Но если прогресс все равно неумолимо прокладывает себе дорогу, стоит ли ради этого терпеть лишения, подвергаться унижениям, жертвовать жизнью? Для Чарльстона именно этот вопрос имеет решающее значение. Прошел месяц с того дня, как он отказался следовать за Стритером. Что с ним теперь? И летчик снова появляется на сцене, теперь уже в воображении Чарльстона. Стритер погиб: при встрече с японским бомбардировщиком его стрелок, китаец, оказался недостаточно расторопным. Если бы на месте этого стрелка был Чарльстон, Стритер остался бы жив. Здесь уже, собственно, дается ответ на вопрос о личной позиции человека. Конечно, история идет своим чередом, но чтобы решить задачу, надо ее решать. Если бы доктор Курц не бросил своих экспериментов, человечество получило бы обезболивающие средства на несколько лет раньше. И мисс Керби не должна была складывать оружие.

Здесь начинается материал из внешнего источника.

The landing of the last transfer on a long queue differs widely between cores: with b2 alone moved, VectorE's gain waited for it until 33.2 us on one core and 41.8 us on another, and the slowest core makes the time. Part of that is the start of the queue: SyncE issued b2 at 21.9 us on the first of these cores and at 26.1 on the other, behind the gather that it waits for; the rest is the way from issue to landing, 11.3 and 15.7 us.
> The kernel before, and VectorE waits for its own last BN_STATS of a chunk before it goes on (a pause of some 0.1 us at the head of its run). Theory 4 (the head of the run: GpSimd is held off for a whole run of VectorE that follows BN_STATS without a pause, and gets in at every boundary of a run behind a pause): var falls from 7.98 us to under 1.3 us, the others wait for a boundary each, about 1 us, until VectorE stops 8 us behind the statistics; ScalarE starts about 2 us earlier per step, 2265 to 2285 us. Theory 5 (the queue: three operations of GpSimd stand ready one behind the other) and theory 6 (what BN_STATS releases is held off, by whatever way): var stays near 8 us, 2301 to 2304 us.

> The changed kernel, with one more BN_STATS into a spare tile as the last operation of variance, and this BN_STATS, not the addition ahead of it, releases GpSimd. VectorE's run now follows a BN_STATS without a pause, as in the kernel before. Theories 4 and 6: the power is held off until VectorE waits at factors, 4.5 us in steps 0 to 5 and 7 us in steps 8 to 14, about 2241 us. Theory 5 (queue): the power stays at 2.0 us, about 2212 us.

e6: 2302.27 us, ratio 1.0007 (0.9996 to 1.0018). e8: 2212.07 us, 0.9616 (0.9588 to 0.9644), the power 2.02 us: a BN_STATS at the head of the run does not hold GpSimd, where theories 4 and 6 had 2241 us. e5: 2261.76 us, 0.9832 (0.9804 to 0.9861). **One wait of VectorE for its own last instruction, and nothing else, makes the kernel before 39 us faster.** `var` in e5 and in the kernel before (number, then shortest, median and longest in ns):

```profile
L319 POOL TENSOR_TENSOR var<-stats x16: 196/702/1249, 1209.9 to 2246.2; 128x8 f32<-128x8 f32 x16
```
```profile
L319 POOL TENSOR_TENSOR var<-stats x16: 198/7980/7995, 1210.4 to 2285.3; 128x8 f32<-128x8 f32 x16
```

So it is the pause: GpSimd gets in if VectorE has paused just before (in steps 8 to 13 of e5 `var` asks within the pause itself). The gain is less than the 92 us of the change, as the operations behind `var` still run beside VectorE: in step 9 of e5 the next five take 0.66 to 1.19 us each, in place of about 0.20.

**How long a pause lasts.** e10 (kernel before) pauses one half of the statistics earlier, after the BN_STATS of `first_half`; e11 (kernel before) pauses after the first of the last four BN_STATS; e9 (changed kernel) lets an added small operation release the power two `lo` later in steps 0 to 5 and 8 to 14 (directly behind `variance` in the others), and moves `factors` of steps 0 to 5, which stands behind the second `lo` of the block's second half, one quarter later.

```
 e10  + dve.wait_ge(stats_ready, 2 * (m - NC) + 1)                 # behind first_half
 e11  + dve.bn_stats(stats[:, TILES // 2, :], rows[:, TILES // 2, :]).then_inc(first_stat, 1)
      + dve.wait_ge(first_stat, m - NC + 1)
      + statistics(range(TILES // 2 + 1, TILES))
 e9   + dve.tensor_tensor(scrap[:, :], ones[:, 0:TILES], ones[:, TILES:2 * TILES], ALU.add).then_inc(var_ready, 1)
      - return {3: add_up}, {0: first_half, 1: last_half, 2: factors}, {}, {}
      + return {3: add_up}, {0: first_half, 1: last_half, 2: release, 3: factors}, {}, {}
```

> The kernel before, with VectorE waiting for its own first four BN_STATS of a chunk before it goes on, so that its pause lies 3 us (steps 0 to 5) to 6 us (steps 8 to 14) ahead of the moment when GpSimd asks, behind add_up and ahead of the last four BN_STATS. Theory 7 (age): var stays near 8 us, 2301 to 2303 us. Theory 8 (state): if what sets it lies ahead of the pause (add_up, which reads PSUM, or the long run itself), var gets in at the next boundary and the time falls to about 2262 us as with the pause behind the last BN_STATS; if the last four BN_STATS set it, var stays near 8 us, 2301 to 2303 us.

В белой рубашке без галстука, с небольшим чемоданом в руках Чарльстон покидает сцену. Так уходят на призывной пункт. И эта ассоциация не случайна. На календаре — 1 сентября 1939 года. На Скале грома уже известно, что гитлеровские танки перешли польскую границу; дальнейший путь Чарльстона лежит через поля сражений с фашизмом.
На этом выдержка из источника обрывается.